Cette opération, menée par la CIA américaine et d'autres services occidentaux, visait à endiguer la prolifération vers des Etats comme la Corée du Nord - qui vient de réaliser un essai nucléaire -, l'Iran ou la Libye. Depuis 2004, des enquêtes judiciaires ont été ouvertes dans plusieurs pays: outre les frères Tinner et leur père, Friedrich, elles visent un Allemand qui résidait près de Saint-Gall et un ingénieur suisse basé en Afrique du Sud. Tous sont soupçonnés d'avoir voulu fournir à la Libye des composants servant à la fabrication d'une arme nucléaire.
Mais la famille Tinner a peut-être joué un rôle plus positif dans cette affaire. Dans son édition du 30 octobre, l'hebdomadaire américain Newsweek affirme qu'Urs Tinner a travaillé comme «informateur de la CIA» dès les années 1990, avant d'infiltrer le réseau Khan. La proximité de Newsweek avec les milieux américains du renseignement donne une crédibilité nouvelle à cette information, déjà relayée l'an dernier par des médias allemands et alémaniques.
Il y a mieux: selon une source américaine, les Etats-Unis et la Suisse auraient noué des contacts «au plus haut niveau» pour permettre aux Tinner de ne pas croupir trop longtemps dans les geôles helvétiques. Côté suisse, le dossier serait géré directement par le ministre de la Justice, Christoph Blocher.

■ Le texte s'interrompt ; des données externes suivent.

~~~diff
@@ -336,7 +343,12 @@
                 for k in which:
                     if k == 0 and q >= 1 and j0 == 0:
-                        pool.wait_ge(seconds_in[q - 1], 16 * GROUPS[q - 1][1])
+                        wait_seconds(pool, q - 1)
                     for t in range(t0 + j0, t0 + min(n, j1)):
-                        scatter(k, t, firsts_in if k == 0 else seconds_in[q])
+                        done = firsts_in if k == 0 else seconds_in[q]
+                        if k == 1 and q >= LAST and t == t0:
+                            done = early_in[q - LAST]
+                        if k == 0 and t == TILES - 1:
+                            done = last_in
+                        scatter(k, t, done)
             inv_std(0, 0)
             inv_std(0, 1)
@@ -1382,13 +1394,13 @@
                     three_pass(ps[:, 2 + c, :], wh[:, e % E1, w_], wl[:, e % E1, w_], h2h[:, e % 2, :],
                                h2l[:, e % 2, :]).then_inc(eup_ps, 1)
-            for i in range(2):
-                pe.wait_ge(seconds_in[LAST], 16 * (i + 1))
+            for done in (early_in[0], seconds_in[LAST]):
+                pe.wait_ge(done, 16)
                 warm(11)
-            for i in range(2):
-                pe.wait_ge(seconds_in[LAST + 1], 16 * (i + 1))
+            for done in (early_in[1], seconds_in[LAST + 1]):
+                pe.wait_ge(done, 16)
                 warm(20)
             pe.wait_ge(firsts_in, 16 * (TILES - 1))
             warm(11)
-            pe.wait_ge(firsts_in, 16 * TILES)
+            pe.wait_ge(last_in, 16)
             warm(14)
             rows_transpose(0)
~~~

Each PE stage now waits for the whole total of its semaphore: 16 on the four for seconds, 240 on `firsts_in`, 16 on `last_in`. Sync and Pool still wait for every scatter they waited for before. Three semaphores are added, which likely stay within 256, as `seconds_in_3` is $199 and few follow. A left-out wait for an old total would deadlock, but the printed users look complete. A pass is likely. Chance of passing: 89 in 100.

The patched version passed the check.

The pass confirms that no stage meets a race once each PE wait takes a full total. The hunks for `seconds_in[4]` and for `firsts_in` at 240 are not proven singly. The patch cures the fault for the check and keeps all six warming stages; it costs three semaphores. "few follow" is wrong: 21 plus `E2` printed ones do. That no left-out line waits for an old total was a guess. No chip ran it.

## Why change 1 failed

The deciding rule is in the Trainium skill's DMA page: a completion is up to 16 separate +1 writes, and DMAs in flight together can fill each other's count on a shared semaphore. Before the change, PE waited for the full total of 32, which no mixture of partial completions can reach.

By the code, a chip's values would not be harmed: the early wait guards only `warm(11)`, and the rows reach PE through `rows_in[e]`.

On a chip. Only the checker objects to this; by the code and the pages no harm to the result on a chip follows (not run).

Des questions informelles pour un cas délicat
Le 12 juillet, ce dernier s'est rendu à Washington pour y signer un accord antiterroriste. Le cas Tinner a-t-il été abordé à cette occasion? Difficile à dire, car comme le note un fonctionnaire suisse, «Christoph Blocher a l'habitude de tenir ses cartes très près de la poitrine». Le porte-parole du conseiller fédéral, Livio Zanolari, se montre prudent: lui-même n'était pas à Washington et ignore si des questions ne figurant pas à l'ordre du jour officiel ont été discutées. Mais selon un diplomate américain, il est fréquent que de nombreux sujets soient évoqués informellement lors de tels voyages.
Le Temps a interrogé l'un des avocats de la famille Tinner, Roman Boegli, sur les liens supposés de ses clients avec la CIA. «Quand nous serons prêts à donner des informations sur ce point, explique-t-il, nous vous contacterons.»
Le cas Tinner pose des problèmes délicats aux autorités suisses. Quelles que soient leurs relations avec les services américains, il paraît impossible d'abandonner purement et simplement les poursuites contre Urs, son frère Marco et leur père Friedrich, qui sont accusés de violation de la loi fédérale sur l'exportation de matériel de guerre.
Les autorités suisses se refusent à tout commentaire
D'autre part, que savait Berne des contacts de la famille saint-galloise avec la CIA, qui pourraient s'apparenter à de l'espionnage? Selon la source américaine citée plus haut, les autorités suisses ont bien eu vent de quelque chose: «Urs von Daeniken [ndlr: vice-directeur de l'Office fédéral de la police (fedpol)] a appelé Washington pour dire que la Suisse savait ce que faisait la CIA.» L'Office en question a refusé de commenter cette information.
Les Tinner n'ont pas toujours été des clients faciles pour la justice helvétique. Des arrêts rendus en 2005 par le Tribunal pénal fédéral montrent que Friedrich, le père, a refusé d'aider les enquêteurs à décrypter le contenu de son ordinateur personnel. Il aurait aussi tenté de faire parvenir une lettre cachée dans une boîte de couleurs à l'un de ses fils emprisonnés.
Leur mère, elle, s'interroge: si Urs et Marco travaillaient pour la CIA, pourquoi doivent-ils rester en prison? «C'est bien la question que je me pose», confie-t-elle en soupirant.